Le dérapage d’un intouchable
Malgré la promesse présidentielle de ne pas s’y aventurer, Arnaud Montebourg, à l'époque ministre du Redressement productif, ne s’en cache pas, il aimerait que la France se lance dans l’exploitation du gaz de schiste «propre», qui serait confiée à une compagnie nationale, comme il l'explique le 9 juillet 2013 lors d’une audition à l’Assemblée nationale. La réponse présidentielle ne tarde pas, François Hollande profite de son intervention télévisée du 14 juillet pour rappeler que «tant que je suis président, il n'y aura pas d'exploration du gaz de schiste en France». Pas de quoi calmer la verve de Montebourg, dont le statut de troisième homme de la primaire socialiste de 2011 l’a rendu presque intouchable.

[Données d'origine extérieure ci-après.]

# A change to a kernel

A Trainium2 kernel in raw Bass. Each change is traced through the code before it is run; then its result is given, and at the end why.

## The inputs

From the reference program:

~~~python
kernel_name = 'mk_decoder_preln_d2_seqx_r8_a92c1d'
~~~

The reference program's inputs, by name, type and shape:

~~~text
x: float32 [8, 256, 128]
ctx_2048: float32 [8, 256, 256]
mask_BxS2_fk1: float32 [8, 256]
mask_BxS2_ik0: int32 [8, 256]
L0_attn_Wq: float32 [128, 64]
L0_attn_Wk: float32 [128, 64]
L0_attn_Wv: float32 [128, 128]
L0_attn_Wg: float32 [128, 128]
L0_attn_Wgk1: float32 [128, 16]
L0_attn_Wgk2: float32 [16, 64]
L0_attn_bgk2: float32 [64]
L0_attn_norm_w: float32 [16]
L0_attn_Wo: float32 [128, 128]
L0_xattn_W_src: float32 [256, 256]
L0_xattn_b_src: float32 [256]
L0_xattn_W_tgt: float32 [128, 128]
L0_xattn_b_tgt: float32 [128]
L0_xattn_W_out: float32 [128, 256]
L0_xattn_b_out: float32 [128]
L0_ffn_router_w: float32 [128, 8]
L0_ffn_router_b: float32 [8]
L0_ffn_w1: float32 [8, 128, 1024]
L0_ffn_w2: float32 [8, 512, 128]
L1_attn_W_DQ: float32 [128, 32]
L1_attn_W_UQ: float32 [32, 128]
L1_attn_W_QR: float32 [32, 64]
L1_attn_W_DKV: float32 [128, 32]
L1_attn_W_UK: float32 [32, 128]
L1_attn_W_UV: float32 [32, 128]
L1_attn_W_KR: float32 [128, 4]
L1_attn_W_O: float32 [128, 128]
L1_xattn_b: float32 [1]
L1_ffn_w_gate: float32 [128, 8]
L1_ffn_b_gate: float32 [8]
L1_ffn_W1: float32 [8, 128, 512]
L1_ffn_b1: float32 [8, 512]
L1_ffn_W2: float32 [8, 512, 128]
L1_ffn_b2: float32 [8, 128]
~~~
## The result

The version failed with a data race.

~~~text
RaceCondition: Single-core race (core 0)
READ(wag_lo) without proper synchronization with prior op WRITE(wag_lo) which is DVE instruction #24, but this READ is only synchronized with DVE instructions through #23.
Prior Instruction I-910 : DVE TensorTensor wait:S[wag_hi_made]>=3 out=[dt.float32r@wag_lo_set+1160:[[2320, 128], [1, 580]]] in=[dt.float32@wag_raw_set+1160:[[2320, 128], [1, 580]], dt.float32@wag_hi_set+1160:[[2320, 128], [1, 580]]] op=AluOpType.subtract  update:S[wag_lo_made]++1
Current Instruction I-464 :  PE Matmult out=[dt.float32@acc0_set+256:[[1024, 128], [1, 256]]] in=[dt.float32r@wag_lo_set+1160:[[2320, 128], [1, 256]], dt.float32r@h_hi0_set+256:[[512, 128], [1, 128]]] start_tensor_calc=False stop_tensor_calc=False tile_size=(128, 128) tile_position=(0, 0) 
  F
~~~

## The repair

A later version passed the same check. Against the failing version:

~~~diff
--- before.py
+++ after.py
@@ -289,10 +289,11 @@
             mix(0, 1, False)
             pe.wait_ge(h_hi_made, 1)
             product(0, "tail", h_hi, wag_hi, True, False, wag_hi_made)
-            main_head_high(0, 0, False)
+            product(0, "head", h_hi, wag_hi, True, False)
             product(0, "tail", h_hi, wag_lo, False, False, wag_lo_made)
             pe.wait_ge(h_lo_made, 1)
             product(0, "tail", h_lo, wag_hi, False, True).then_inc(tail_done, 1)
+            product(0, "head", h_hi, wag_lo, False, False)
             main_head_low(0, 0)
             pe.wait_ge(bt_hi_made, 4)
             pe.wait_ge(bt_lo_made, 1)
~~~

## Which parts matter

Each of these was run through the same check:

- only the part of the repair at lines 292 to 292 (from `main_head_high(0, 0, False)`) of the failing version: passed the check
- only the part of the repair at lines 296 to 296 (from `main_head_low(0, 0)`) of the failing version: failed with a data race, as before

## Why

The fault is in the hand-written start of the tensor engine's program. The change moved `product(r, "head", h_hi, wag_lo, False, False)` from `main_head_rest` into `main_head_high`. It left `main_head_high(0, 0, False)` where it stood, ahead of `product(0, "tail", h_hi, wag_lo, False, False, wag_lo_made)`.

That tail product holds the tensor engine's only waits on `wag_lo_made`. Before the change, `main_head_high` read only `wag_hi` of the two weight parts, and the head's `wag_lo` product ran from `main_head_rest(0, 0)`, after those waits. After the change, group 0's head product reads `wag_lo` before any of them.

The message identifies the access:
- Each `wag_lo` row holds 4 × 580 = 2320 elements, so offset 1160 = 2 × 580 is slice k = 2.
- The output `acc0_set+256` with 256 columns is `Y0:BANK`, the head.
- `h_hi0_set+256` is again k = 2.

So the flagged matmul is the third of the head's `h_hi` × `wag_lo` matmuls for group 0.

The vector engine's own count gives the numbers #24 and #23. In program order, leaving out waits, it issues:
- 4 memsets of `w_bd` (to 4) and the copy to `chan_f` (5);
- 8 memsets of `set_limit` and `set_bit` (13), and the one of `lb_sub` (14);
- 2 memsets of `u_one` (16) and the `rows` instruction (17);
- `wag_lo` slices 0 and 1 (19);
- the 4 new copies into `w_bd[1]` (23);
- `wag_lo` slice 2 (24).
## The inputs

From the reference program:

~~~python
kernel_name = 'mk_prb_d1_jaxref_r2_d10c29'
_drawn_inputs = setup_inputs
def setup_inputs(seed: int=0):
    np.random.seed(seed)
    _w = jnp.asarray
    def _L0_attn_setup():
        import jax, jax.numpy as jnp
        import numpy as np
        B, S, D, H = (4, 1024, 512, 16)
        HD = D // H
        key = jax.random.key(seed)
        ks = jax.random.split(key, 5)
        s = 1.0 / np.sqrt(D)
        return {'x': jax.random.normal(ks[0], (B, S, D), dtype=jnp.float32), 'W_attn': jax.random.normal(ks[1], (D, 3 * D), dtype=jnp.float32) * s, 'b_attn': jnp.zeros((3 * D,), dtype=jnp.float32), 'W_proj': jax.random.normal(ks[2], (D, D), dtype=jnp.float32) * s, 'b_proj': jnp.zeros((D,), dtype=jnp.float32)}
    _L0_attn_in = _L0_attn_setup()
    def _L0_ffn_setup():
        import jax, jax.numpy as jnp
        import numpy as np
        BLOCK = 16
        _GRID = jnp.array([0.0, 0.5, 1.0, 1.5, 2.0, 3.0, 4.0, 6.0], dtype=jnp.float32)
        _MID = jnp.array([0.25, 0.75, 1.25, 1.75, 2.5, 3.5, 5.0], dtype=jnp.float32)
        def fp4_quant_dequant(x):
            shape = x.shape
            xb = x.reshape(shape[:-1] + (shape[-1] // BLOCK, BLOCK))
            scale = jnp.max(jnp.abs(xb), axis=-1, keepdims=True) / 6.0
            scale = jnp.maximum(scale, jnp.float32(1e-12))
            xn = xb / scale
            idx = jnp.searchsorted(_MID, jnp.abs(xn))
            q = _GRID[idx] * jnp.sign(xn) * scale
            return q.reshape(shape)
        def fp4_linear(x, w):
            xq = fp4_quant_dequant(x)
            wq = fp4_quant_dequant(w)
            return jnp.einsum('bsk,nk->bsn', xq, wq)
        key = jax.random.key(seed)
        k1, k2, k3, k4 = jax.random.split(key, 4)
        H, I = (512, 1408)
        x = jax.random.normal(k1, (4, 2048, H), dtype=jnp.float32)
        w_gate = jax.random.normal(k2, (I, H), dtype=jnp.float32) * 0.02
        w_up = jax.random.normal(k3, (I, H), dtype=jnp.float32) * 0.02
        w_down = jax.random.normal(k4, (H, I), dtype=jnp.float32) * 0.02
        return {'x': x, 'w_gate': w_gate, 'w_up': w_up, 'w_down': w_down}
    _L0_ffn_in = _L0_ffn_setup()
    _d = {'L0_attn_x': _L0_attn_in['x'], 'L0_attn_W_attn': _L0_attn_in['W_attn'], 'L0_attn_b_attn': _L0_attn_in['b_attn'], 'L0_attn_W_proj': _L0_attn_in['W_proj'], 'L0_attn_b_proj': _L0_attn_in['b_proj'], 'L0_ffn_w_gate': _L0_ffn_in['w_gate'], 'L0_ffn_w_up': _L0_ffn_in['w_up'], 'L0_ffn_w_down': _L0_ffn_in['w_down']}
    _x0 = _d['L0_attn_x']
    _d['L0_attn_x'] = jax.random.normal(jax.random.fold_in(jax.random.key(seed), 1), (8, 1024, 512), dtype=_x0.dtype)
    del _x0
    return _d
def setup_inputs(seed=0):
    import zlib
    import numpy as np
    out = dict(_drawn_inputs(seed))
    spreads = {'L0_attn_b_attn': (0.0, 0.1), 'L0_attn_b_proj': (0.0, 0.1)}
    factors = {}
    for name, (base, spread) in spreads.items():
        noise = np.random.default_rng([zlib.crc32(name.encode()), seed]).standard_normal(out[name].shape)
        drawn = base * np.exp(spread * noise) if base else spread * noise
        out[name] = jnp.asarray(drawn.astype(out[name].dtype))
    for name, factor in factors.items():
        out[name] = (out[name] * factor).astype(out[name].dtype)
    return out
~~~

Moins de six mois plus tard, il récidive, espérant parvenir «à convaincre le président». Agacé, Valls le débarque le 25 août en présentant la démission de son gouvernement.
Le combat de coqs
Pas de trêve estivale au sein du gouvernement. Le 13 août 2013, un clash éclate entre Christiane Taubira et Manuel Valls et tourne au bras de fer politique. L’objet de la discorde: le projet de réforme pénale défendu par la garde des Sceaux. Les volets qu’il comporte sur la contrainte pénale et la suppression des peines planchers ne sont pas du goût du ministre de l’Intérieur d’alors. Et pour être sûr d’être entendu, le premier flic de France envoie à la fin du mois de juillet une lettre au chef de l’Etat dans laquelle il détaille par le menu tout ce qu’il reproche au projet de loi. Problème, Le Monde publie la lettre deux semaines plus tard et la presse s’en empare avant que la ministre de la Justice ne soit au courant. Valls a beau tenter de rattraper le coup en déclarant qu’avec sa collègue «nous allons continuer à travailler ensemble» et qu’ils forment un couple «qui va durer», il ne parvient pas à éviter le couac.